START PROVIDED ENTRIES

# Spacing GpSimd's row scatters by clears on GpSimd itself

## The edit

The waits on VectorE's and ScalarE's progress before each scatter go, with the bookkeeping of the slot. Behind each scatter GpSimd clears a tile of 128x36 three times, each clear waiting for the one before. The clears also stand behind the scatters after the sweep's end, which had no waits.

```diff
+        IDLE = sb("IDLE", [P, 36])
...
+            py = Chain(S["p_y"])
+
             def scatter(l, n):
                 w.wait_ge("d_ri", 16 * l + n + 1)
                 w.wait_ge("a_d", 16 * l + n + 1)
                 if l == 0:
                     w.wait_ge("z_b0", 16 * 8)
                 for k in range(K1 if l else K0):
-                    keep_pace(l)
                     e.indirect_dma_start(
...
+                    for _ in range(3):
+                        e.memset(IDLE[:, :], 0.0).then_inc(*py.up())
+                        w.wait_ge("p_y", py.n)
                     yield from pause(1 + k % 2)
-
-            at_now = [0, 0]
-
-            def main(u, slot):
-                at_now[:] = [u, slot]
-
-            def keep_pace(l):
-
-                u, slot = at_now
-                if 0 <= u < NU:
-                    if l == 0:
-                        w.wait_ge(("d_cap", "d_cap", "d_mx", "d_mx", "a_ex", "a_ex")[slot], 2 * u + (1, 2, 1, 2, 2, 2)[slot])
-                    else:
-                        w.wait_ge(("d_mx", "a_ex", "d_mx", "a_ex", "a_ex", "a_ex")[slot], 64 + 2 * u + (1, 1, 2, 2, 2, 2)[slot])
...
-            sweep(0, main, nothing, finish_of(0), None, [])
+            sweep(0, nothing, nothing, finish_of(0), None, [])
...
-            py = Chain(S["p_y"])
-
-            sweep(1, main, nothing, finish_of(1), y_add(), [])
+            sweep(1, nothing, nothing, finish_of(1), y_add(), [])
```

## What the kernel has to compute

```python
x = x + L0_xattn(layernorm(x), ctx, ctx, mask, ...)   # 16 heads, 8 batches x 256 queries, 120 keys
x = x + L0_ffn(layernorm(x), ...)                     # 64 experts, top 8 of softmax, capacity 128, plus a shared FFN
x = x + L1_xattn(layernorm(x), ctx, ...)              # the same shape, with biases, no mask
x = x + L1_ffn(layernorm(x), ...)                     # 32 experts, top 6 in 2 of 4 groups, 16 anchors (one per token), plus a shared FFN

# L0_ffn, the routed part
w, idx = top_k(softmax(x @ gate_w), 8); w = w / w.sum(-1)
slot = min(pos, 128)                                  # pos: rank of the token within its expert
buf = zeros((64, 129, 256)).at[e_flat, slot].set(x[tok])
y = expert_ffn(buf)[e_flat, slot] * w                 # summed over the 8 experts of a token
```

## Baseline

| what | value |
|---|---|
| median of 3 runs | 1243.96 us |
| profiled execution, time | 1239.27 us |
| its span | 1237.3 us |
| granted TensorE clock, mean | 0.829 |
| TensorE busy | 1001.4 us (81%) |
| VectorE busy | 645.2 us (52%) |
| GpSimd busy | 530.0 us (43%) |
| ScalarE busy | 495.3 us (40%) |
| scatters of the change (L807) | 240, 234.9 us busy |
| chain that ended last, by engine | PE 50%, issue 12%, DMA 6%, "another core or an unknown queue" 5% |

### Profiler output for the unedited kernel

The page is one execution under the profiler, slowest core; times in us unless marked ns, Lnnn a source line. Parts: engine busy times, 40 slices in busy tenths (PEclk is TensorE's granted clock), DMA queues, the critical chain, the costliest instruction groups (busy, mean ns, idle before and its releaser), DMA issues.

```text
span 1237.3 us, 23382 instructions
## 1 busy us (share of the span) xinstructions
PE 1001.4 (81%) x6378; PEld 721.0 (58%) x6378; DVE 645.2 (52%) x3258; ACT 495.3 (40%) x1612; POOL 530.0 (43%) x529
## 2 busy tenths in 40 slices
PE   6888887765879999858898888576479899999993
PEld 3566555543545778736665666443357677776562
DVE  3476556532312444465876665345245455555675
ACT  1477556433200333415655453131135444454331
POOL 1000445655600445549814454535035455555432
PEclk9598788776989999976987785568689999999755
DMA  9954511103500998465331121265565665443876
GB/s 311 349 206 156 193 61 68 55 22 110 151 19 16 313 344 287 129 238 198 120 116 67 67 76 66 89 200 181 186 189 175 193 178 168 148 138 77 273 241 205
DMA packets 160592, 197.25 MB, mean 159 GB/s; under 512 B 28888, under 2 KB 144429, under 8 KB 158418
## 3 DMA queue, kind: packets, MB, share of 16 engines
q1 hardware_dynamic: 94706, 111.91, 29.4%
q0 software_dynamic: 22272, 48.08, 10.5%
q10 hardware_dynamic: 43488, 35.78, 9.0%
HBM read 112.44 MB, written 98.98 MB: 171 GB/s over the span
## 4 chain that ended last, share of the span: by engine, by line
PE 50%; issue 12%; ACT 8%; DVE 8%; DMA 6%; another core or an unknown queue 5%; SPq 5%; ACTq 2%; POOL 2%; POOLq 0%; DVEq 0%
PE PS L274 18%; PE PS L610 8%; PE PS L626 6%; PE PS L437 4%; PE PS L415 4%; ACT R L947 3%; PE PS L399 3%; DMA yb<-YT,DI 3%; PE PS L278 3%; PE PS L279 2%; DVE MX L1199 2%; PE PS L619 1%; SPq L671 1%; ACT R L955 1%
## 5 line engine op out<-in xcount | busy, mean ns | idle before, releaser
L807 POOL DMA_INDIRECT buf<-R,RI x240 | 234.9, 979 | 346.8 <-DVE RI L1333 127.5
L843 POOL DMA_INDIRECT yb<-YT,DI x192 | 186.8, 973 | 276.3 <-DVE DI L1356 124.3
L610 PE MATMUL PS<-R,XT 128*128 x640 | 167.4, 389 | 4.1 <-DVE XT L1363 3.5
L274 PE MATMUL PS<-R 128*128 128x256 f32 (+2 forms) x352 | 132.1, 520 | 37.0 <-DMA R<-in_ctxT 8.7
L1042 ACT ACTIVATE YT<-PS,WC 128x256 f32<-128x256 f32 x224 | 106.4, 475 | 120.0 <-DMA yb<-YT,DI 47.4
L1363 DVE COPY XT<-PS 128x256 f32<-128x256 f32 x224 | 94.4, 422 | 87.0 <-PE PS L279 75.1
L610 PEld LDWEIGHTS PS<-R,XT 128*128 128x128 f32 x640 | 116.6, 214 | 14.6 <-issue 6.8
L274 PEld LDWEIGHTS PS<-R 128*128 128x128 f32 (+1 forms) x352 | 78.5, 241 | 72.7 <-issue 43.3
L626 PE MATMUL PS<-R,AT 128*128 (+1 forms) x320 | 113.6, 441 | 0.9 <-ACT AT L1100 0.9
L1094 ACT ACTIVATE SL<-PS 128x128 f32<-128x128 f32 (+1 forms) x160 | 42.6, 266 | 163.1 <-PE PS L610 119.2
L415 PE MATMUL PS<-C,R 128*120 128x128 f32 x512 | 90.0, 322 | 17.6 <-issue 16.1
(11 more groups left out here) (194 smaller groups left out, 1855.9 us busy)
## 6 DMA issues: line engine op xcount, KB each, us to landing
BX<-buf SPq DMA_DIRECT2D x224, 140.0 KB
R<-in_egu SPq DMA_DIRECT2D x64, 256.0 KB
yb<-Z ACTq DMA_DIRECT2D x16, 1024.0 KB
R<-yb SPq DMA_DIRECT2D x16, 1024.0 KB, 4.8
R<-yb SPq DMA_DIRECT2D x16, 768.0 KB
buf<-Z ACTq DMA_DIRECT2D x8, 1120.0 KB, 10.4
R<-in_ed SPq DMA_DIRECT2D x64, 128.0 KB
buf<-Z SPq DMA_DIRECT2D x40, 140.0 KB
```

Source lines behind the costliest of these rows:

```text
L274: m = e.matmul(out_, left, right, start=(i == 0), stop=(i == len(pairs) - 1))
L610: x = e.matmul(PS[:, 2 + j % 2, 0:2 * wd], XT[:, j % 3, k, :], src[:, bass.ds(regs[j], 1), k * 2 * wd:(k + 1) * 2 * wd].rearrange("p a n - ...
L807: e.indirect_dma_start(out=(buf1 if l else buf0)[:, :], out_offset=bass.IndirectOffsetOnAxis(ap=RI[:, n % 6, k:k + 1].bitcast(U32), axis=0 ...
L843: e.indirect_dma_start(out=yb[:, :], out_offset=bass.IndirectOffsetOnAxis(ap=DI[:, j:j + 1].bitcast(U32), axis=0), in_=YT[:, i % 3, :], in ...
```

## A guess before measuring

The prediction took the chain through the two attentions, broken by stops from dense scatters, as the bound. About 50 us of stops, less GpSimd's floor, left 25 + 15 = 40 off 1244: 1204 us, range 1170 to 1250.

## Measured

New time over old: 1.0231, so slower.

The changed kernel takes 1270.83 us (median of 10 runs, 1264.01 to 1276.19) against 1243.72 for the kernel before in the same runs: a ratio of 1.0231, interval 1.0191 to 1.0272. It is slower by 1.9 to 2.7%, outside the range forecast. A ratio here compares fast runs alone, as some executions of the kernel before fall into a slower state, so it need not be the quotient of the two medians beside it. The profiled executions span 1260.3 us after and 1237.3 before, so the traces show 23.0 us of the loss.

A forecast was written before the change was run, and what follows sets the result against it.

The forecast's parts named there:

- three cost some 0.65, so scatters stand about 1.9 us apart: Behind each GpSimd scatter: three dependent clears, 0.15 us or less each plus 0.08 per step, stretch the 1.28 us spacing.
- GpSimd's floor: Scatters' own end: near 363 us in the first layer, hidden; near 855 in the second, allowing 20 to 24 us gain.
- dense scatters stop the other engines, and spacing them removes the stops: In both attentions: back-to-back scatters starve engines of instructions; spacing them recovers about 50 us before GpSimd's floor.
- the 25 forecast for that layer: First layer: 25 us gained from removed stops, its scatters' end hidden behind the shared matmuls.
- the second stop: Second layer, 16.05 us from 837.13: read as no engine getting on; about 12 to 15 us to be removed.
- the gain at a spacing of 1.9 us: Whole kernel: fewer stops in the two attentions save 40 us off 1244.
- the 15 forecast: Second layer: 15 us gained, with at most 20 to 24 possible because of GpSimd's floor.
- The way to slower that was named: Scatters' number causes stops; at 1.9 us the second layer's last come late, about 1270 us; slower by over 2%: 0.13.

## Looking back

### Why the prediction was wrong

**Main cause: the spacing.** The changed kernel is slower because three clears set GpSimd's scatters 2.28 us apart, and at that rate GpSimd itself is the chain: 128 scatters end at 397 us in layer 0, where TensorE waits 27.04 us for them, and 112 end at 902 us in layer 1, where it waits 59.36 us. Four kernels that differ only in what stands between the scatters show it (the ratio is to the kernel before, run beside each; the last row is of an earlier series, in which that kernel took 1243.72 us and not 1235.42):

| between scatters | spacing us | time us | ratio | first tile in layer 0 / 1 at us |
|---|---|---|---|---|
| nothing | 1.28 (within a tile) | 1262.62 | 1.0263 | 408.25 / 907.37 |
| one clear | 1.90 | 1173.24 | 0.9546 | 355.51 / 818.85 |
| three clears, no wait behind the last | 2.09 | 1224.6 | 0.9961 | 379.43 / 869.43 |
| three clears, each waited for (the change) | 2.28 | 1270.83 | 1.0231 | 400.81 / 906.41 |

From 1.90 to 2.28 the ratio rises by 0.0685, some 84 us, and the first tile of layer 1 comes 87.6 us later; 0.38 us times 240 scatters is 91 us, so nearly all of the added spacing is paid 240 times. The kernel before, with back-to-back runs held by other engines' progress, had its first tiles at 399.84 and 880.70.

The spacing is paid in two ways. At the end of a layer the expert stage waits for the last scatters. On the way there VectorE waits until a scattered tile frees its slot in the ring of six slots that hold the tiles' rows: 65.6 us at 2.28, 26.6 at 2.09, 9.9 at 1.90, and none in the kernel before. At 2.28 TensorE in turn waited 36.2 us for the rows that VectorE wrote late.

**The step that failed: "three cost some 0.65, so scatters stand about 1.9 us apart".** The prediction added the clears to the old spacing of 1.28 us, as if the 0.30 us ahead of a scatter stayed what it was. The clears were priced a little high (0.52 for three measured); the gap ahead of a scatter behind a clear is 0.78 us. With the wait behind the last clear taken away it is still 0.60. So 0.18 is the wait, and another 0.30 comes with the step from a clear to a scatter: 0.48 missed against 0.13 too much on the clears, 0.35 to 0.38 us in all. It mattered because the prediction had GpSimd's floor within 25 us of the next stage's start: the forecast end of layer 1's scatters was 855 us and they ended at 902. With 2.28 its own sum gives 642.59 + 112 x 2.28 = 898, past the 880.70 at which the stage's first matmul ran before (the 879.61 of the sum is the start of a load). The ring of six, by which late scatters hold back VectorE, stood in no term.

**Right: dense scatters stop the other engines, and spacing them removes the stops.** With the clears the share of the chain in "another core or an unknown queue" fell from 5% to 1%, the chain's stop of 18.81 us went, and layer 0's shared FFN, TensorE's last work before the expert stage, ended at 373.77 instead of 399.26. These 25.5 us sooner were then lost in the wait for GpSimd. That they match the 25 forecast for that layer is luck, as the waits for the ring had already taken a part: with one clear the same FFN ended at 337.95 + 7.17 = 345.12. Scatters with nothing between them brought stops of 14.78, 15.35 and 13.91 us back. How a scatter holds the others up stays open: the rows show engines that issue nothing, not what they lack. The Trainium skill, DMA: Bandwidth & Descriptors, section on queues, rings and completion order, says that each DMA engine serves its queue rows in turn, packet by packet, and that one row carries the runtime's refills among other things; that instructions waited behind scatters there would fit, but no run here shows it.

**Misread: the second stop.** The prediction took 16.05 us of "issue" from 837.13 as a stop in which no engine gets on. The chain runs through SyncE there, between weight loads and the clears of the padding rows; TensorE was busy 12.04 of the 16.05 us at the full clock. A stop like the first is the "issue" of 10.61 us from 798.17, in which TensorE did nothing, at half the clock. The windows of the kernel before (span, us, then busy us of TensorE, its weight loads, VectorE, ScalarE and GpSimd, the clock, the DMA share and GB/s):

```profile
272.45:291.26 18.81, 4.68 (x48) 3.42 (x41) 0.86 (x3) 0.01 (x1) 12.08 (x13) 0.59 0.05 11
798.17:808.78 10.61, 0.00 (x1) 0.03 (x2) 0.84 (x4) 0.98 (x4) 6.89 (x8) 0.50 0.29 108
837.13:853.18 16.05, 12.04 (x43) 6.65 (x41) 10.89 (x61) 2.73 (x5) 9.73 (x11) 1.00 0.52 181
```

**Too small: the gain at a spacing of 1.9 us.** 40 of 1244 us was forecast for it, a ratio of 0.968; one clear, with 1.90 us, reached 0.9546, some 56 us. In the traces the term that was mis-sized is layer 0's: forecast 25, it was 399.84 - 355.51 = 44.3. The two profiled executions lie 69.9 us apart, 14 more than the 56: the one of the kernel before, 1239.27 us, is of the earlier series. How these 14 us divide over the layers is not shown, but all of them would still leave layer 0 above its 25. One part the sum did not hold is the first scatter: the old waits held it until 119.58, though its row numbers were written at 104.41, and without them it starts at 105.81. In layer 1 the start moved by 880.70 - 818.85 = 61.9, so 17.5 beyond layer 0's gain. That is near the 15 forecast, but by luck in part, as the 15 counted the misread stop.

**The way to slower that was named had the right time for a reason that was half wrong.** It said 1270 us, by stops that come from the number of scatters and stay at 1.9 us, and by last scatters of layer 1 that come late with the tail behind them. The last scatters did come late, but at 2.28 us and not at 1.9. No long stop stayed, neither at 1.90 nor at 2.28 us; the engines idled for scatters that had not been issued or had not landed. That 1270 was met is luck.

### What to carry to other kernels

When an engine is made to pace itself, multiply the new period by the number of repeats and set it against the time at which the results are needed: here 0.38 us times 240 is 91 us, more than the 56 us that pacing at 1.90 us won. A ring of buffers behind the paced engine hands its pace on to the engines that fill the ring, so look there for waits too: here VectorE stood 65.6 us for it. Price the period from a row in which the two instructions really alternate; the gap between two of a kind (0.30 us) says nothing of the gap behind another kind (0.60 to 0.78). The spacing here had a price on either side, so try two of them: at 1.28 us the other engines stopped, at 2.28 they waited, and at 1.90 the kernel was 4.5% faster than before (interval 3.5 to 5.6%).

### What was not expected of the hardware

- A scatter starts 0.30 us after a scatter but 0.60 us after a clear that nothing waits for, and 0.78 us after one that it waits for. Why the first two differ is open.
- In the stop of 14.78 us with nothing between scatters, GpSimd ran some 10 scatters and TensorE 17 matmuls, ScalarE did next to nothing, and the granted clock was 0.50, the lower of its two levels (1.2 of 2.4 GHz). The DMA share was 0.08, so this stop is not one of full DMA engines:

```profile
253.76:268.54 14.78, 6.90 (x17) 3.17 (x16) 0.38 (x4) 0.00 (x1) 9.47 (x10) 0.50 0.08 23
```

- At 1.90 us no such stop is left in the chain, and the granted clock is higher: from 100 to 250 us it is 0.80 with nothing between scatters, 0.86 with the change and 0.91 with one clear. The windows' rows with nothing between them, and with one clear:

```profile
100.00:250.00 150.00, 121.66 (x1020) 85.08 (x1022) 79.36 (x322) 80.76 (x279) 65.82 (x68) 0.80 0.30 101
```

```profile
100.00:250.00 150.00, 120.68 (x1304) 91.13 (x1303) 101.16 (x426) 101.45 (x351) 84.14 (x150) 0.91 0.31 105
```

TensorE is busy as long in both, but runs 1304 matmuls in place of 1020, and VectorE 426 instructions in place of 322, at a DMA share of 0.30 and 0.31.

END PROVIDED ENTRIES

_WHAT YOU HAVE TO DO_
Pull every line containing the word "gained" out of the entries above.

_EXERCISE RESULT_
- the 25 forecast for that layer: First layer: 25 us gained from removed stops, its scatters' end hidden behind the shared matmuls.
- the 15 forecast: Second layer: 15 us gained, with at most 20 to 24 possible because of GpSimd's floor.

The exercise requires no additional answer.